Importance Sampling With Replacement (PDF Sampling)#

The PDF sampling method is based on the principles of importance sampling. If your sample's statistics are small and/or your lowest distribution is other than the target distribution (in case of b-tagging, this is the b-jet distribution), you can force the b-jet distribution shape on the other jet flavour distributions. This will ensure all the distributions have the target distribution shape and the same fractions for the two given resampling variables. To enforce the same shape and number of jets per $p_T$ and $\eta$ bin, the statistically higher flavours are undersampled and the statistically lower flavours are upsampled to the target flavour. An example for the reprocessing config file which uses the pdf sampling can be found here. In this case, four different flavours are used.

The options for the pdf method seems quite similar to the ones from the count method. But there are some important differences! First are the bins for the two resampling variables. You need to define a nested list with the regions for both sample categories ( $t\bar{t}$ and $Z'$ ). Even if they are the same!

  options:
    sampling_variables:
      - pt_btagJes:
          # bins take either a list containing the np.linspace arguments
          # or a list of them
          # For PDF sampling: must be the np.linspace arguments.
          #   - list of of list, one list for each category (in samples)
          #   - define the region of each category.
          bins: [[0, 25e4, 100], [25e4, 6e6, 100]]

      - absEta_btagJes:
          bins: [[0, 2.5, 10], [0, 2.5, 10]]
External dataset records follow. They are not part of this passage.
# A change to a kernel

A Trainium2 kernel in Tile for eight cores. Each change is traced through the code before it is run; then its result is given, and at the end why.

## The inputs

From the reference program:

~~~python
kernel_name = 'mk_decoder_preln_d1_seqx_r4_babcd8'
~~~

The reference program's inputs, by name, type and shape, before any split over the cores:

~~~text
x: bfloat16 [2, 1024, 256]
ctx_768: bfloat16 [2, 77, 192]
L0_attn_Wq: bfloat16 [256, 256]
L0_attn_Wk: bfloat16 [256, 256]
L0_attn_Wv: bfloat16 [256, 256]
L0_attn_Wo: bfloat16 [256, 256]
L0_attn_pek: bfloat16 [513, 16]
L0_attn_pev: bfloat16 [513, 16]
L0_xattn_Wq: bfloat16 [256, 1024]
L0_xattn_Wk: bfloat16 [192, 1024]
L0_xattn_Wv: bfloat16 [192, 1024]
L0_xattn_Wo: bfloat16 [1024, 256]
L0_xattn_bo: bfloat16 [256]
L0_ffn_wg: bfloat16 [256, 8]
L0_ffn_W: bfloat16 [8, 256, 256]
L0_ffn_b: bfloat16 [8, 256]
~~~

    # Decide, which of the in preparation defined samples are used in the resampling.
    samples_training:
      ttbar:
        - training_ttbar_bjets
        - training_ttbar_cjets
        - training_ttbar_ujets

      zprime:
        - training_zprime_bjets
        - training_zprime_cjets
        - training_zprime_ujets

    # Decide, which of the in preparation defined samples are used in the hybrid
    # validation resampling.
    samples_validation:
      ttbar:
        - validation_ttbar_bjets
        - validation_ttbar_cjets
        - validation_ttbar_ujets

      zprime:
        - validation_zprime_bjets
        - validation_zprime_cjets
        - validation_zprime_ujets

    custom_n_jets_initial: # Leave empty for pdf method

    # For PDF sampling, this is the maximum upsampling rate (important to limit tau upsampling)
    # File are referred by their key (as in custom_n_jets_initial)
    max_upsampling_ratio:
      training_ttbar_cjets: 5
      training_zprime_cjets: 5
      validation_ttbar_cjets: 5
      validation_zprime_cjets: 5

    # For PDF sampling, this scales the total number of training jets in the training dataset by
    # given factor, i.e. a factor of 1 has no effect
    sampling_fraction:
      training_ttbar_cjets: 1
      validation_ttbar_cjets: 1

Setting	Type	Explanation
`sampling_variables`	`list`	Needs exactly 2 variables. Sampling variables which are used for resampling. The example shows this for the `pt_btagJes` and `absEta_btagJes` variables. In case of the `pdf` method, you define a nested list (one sublist for each category ( $t\bar{t}$ or $Z'$ )) with the first and last bin edge and the number of bins to use (np.linespace arguments).
`custom_n_jets_initial`	`None`	These values are used only in the `count` and `weighting` method.
`samples_training`	`dict`	You need to define them for both of your samples. By default (if you want to use the standard hybrid of $t\bar{t}$ and $Z'$ , they are named `ttbar` and `zprime` but they are just arbitrary names. The samples defined in here are the ones we prepared in the step above which will be used for the training sample.
`samples_validation`	`dict`	Same as the `samples_training` option but for when you want to produce the hybrid validation sample.
`max_upsampling_ratio`	`dict`	Here you can define for the different samples, which are defined in the `samples` section, a maximal ratio of upsampling. If there are not enough cjets and the `max_upsampling_ratio` is reached, the form of the distribution is applied but not the number. So there can be different numbers of jets per bin per class, but the shape of distributions will still be the same (if you normalise them).
`sampling_fraction`	`dict`	Here you can define for the different samples, which are defined in the `samples` section, a factor to scale the number of jets for this sample in the final training dataset compared to the number of jets defined in `n_jets`. This can be useful if subclasses of u-, c- and/or b-jets are used for training but the overall ratio for u-,c- and b-jet should still be 1:1:1

Importance Sampling Without Replacement#

Method based on the principles of importance sampling. This method is similar to the count method but with the added flexibility of being able to take a target distribution which all the other distributions should fall under. The implementation also ensuring same fractions per flavor. The difference between this method and the PDF sampling method, is that examples/events are not repeated. You can force the b-jet distribution shape on the other jet flavour distributions by specifying the target distribution to be the b-jets. This will ensure all the distributions have the b-jets shape and same fractions for the two given resampling variables $p_T$ and $\eta$ . To enforce the same shape and number of jets per $p_T$ and $\eta$ bin, first the sampling probabilityies are calculated using target / distribution_i, where distribution_i is for each flavour, then the distributions are scaled up/down using the maximum sampling probability. The statistically higher flavours are undersampled and the statistically lower flavours are first scaled then downsampled to the target flavour.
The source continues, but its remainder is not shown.